Cybersecurity And Data Science Innovations For Sustainable Development Of Heicc


Cybersecurity And Data Science Innovations For Sustainable Development Of Heicc
DOWNLOAD
Author : Thangavel Murugan
language : en
Publisher: CRC Press
Release Date : 2025-01-30

Cybersecurity And Data Science Innovations For Sustainable Development Of Heicc written by Thangavel Murugan and has been published by CRC Press this book supported file pdf, txt, epub, kindle and other format this book has been release on 2025-01-30 with Computers categories.

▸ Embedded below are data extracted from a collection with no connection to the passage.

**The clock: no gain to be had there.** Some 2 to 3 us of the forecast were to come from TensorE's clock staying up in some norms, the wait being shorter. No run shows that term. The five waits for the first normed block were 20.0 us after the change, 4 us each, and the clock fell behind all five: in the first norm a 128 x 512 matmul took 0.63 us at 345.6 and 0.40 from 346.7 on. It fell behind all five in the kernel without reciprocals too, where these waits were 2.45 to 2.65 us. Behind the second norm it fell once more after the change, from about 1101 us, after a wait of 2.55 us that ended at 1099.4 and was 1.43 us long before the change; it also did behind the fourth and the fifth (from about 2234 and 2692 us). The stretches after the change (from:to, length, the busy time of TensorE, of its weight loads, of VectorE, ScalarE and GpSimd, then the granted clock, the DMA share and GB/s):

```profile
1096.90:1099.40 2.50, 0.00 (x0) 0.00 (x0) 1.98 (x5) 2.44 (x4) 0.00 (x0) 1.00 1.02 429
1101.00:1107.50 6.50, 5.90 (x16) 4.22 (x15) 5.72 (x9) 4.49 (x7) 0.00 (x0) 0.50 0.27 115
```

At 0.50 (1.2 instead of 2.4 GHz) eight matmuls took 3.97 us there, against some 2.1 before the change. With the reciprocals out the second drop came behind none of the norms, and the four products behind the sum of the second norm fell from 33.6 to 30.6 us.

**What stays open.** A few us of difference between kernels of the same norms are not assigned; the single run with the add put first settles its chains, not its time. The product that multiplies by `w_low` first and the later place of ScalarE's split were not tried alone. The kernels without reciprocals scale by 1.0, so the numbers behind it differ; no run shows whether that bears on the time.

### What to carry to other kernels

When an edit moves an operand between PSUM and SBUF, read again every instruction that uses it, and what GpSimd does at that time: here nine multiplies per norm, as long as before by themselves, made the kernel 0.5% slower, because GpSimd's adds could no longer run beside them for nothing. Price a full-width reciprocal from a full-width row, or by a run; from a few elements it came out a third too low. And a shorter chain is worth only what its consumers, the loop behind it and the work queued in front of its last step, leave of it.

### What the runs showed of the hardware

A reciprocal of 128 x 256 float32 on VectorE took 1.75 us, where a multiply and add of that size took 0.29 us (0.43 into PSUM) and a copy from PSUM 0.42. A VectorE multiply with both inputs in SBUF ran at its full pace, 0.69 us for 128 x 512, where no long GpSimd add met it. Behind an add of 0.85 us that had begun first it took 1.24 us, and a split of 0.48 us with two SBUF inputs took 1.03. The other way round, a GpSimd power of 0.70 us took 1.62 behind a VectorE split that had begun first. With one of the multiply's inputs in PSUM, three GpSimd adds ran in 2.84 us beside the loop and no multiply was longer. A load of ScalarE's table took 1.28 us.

Cybersecurity and Data Science Innovations for Sustainable Development of HEICC: Healthcare, Education, Industry, Cities, and Communities brings together a collection of chapters that explore the intersection of cybersecurity, data science, and sustainable development across key sectors: healthcare, education, industry, cities, and communities. It delves into cybersecurity advancements and examines how innovations in cybersecurity are shaping the landscape of healthcare, education, industry, and urban environments. Data science advancements take center stage, showcasing the transformative power of data analytics in improving outcomes across HEICC sectors. Whether it’s optimizing resource allocation in healthcare, protecting patient privacy, personalizing learning experiences in education, enhancing efficiency in industry, or fostering sustainable development in cities and communities, data science offers unprecedented opportunities for innovation and progress. Key points: Healthcare system security and privacy, protecting patient data, and enabling development of novel healthcare solutions Securing educational data, improving online learning security, and harnessing data analytics for tailored education approaches Manufacturing, finance, and transportation. Diving into critical infrastructure security, detecting and mitigating cyber threats, and using data‐driven insights for better industrial operations Helping cities and communities develop sustainably, smart city security challenges, data privacy in urban environments, data analytics for urban planning, and community cybersecurity awareness This book serves as a comprehensive guide for researchers, practitioners, policymakers, and stakeholders navigating the complex landscape of cybersecurity and data science in the pursuit of sustainable development across HEICC domains.